Read more about Obama’s new offensive posture.

Fake news, but not on Comedy Central: FEMA brass apologized Friday for staging a faux press conference at the agency’s Washington headquarters, in which FEMA employees acted as journalists and the actual media—given only 15 minutes notice—listened in.

Wondering “when the grown-ups will return” to FEMA, conservative Ed Morrissey at Captain’s Quarters calls for the heads of those who participated. “[E]very one of them should get canned for it. … People who listened to that press conference did so not from some arcane, wonkish interest in policy, but because lives are on the line in Southern California. Over 1600 houses have burnt to the ground. People have died, and many more have risked their lives to save the rest. This is life and death, and FEMA offered us a stage play.”

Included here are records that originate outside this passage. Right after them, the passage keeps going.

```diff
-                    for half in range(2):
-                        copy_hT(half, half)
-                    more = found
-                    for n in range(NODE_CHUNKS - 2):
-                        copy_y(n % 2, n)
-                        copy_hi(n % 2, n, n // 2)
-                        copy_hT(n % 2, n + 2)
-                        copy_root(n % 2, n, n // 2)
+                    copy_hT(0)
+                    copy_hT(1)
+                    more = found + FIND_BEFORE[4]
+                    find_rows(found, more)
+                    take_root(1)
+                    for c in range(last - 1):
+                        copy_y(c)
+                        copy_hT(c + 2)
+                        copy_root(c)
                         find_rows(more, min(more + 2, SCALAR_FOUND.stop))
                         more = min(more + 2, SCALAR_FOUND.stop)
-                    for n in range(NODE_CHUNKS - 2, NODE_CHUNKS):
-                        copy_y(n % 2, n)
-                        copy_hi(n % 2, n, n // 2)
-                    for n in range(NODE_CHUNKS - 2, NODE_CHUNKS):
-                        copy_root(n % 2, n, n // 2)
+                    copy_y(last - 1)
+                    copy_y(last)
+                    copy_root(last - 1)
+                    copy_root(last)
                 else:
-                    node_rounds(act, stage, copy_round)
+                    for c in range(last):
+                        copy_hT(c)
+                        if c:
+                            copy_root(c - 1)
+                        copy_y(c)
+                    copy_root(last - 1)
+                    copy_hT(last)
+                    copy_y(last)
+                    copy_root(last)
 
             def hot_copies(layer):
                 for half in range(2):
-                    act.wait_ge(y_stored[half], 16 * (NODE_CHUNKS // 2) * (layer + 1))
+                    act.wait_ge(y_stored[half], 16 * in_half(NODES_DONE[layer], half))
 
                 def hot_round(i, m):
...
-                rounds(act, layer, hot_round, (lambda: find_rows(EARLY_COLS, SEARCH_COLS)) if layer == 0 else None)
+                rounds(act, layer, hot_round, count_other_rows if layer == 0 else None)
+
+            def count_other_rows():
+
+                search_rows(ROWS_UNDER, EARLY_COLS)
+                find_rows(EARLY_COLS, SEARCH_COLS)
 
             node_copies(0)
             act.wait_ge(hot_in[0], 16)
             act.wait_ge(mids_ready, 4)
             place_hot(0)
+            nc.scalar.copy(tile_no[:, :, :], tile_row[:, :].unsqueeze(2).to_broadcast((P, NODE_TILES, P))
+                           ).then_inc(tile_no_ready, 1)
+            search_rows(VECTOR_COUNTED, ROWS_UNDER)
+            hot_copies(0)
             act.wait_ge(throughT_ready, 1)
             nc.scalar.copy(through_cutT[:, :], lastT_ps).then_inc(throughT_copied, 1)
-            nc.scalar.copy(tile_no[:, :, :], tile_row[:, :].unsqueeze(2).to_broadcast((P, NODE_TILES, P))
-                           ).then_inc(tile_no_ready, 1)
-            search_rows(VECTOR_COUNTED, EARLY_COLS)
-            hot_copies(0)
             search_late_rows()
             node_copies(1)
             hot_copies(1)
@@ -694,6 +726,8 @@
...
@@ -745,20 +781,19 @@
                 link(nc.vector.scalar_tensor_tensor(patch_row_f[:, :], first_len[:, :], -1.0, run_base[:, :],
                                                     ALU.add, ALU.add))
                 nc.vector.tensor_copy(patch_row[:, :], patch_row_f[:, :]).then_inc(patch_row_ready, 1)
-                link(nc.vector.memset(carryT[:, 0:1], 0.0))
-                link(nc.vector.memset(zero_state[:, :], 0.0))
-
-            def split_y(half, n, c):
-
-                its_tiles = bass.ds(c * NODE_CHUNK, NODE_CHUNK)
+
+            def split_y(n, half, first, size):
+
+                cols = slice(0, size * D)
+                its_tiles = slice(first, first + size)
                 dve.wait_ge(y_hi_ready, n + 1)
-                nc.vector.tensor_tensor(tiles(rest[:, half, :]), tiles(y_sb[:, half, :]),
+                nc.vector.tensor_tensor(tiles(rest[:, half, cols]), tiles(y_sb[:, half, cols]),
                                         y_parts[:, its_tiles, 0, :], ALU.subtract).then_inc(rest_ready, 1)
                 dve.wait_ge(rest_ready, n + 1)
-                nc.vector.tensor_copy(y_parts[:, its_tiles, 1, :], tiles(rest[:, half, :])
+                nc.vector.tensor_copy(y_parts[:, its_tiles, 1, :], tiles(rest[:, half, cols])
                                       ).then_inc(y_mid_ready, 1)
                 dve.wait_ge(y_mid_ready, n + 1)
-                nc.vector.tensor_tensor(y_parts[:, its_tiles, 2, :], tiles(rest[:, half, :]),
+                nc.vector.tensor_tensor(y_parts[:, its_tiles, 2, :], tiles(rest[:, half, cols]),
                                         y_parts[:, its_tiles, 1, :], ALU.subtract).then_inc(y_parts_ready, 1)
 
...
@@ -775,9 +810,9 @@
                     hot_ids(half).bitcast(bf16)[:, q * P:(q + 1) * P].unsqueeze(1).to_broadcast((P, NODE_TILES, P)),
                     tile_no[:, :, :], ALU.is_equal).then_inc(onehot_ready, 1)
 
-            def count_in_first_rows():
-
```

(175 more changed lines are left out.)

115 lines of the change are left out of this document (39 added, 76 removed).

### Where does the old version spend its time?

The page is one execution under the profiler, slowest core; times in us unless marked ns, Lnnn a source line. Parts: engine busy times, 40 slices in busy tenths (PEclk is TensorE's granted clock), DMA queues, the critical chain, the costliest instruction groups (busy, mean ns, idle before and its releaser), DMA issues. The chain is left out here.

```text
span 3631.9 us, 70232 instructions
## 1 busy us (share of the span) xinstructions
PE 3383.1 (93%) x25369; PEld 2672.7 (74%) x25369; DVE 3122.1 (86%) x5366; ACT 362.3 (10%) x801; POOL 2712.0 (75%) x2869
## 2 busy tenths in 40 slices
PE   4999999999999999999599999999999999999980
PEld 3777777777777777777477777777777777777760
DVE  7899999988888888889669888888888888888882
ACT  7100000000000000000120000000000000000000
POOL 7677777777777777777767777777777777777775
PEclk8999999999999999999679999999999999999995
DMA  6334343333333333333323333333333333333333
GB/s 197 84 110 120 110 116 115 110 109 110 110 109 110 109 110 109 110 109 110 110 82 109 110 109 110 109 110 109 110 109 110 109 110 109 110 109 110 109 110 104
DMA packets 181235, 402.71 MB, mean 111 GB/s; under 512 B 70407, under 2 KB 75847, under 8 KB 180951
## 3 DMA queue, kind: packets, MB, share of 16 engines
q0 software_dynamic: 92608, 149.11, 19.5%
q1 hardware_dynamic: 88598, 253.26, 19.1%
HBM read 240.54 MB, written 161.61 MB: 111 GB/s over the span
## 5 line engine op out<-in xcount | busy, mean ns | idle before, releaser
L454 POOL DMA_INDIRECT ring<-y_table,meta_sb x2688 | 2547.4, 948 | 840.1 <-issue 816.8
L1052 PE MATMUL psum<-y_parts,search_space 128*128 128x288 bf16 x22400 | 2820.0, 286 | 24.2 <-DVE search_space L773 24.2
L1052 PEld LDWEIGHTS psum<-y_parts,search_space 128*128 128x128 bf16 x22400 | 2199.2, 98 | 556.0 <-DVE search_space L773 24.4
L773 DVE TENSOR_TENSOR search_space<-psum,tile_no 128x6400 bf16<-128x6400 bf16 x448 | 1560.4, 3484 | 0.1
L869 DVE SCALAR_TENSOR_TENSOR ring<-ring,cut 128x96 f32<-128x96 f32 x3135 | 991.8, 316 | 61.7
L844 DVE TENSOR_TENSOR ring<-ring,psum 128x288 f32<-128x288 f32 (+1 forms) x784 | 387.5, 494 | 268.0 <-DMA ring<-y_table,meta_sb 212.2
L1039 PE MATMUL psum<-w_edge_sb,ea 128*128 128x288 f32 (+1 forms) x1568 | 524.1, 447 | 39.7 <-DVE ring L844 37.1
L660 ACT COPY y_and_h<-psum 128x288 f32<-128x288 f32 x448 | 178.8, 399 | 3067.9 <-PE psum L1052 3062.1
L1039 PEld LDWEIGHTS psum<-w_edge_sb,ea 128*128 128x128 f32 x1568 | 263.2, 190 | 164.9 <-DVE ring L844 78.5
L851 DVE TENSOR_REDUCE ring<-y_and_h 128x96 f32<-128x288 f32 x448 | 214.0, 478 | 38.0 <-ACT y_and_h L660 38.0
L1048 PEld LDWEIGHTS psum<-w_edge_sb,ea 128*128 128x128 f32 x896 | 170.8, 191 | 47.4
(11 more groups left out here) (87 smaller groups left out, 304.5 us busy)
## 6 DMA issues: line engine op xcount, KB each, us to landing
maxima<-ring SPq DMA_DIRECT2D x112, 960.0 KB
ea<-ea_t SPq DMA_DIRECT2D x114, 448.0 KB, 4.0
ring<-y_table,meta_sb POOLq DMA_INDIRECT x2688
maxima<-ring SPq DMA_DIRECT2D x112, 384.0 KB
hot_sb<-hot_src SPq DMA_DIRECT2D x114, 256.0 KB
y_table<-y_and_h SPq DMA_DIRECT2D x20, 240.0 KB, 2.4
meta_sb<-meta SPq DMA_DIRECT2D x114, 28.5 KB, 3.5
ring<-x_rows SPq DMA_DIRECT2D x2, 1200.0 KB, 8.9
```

At Media Relations: Misses & Hits, PR professional Roger critiques FEMA’s blunder. “Forget the ‘reprimands,’ ‘new procedures,’ and the like. Effective and ethical media relations is achieved through facts and transparency, not spin and manipulation. This stunt is a firing offense, for every FEMA staffer who participated in this charade.”

Guestblogging at Ezra Klein, Neil decries the “Potemkin” presser, finding it to be emblematic of this administration: “Instead of having competent people do their jobs and solve problems, they hire incompetent hacks whose only skills are spinning their failures.”  At To the People, libertarian Rob is amused, if darkly. “It’s like a variety show masked as a federal agency. Brilliant idea!”

Read more about FEMA’s fake news conference. 

Red Sox win: The Red Sox swept  the Colorado Rockies on Sunday night, garnering their second World Series in four seasons.

Deadspin editor Will Leitch applauds the team’s 4-0 performance: “We salute the Red Sox, who, clearly, were the best team in baseball from Spring Training until now. We might recommend avoiding their fans for a few days or so, but on the whole: You can’t say they didn’t earn it.”

The blogger at the aptly named Triumphant Red Sox Blog parses the differences between this victory and the team’s last. “It’s so different from 2004. No underdog status, no great unburdening, no tears for those who lived their whole lives never seeing a championship. All we have now is … a tremendous accomplishment.”

At Red Sox blog Surviving Grady, Red declares that a little credit should be given to the team’s manager. “And howzabout a little love for Terry Francona. I’ve happily lobbed hot coals at the guy’s nuts for four seasons now, but I appreciate everything he’s done to steer the ship and stick to the game plan.”